Sintara travaille toujours dans la rue à temps partiel, mais elle occupe également un poste de responsable financière pour une troupe de théâtre.
« Tout devient plus facile ; chaque tâche, chaque lieu est accessible », a-t-elle déclaré.
En plus de faciliter la vie quotidienne, garantir aux femmes transgenres une carte d’identité était une étape vers leur donner « une voix politique », a déclaré Irwan Hidayana, professeur d’études sur le genre et la sexualité à l’Université d’Indonésie.
« La participation des femmes trans aux élections est une reconnaissance du fait qu’elles sont des citoyennes au même titre que les autres Indonésiens », a déclaré Hidayana.

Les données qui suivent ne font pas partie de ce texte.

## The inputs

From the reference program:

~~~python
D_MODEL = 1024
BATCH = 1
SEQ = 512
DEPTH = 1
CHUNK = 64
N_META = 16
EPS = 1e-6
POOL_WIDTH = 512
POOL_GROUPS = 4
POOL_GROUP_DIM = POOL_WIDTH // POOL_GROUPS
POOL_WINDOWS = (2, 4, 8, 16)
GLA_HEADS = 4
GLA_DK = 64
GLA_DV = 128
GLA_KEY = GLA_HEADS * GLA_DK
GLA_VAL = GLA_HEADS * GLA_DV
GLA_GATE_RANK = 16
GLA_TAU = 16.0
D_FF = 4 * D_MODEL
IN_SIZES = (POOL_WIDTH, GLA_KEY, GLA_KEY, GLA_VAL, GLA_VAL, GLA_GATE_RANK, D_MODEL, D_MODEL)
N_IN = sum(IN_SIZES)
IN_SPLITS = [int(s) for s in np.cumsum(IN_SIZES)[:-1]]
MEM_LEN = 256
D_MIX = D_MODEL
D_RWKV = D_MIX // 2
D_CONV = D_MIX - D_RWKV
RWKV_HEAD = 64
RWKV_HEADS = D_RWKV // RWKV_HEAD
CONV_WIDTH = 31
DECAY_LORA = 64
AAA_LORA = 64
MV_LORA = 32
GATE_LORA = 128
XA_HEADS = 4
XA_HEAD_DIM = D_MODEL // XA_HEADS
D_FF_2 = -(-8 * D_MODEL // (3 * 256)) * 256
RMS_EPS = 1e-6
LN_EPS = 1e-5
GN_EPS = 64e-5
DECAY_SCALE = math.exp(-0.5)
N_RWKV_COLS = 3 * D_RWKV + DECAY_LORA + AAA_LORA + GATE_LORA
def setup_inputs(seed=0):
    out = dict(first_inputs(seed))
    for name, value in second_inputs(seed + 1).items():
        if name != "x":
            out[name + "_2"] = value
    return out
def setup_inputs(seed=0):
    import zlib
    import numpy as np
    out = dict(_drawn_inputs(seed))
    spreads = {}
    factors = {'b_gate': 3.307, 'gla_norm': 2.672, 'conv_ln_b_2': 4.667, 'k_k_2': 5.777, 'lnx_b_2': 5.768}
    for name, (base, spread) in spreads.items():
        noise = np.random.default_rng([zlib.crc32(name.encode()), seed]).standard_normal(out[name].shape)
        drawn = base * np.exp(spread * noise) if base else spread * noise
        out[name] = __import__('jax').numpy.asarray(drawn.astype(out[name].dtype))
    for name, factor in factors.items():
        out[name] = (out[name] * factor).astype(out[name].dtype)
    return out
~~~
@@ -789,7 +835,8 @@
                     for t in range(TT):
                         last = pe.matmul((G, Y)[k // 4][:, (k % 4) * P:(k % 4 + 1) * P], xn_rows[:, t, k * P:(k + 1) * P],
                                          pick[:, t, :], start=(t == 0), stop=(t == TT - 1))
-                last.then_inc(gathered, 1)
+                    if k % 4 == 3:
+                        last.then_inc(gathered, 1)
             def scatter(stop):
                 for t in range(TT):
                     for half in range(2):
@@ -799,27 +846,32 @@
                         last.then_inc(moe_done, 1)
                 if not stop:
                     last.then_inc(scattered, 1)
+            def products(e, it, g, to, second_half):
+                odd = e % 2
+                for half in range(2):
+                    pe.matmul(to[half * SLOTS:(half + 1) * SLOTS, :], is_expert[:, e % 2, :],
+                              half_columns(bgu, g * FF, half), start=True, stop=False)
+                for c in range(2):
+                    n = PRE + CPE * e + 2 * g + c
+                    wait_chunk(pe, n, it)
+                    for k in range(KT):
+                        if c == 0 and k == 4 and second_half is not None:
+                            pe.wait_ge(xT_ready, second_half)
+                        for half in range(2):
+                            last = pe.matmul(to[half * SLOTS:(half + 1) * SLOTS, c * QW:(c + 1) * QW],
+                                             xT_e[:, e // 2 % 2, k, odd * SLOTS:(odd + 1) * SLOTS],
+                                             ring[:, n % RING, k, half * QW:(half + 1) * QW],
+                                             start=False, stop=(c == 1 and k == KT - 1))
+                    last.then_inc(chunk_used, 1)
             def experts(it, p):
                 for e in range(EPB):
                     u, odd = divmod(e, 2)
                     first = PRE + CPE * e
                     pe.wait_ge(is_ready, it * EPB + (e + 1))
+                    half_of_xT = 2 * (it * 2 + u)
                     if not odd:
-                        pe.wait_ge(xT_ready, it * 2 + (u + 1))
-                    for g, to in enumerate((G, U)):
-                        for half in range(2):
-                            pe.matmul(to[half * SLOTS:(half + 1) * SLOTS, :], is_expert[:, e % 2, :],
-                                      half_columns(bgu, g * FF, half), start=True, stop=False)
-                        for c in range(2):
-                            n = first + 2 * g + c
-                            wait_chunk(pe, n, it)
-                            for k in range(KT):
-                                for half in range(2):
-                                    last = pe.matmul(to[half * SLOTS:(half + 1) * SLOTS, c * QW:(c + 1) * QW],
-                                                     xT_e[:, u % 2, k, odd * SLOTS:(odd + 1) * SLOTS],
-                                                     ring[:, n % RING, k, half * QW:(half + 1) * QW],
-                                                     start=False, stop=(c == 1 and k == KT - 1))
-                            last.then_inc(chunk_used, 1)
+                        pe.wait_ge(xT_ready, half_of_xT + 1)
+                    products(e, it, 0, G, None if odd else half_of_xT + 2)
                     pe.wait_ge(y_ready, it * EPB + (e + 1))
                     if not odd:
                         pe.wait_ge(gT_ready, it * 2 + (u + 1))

Reportage de Yosef Riadi et Leo Galuh.
GAY VOX et la Fondation Openly/Thomson Reuters travaillent ensemble pour proposer des informations LGBTQIA+ de premier plan à un public mondial.
GAY VOX et la Fondation Openly/Thomson Reuters travaillent ensemble pour proposer des informations LGBTQIA+ de premier plan à un public mondial.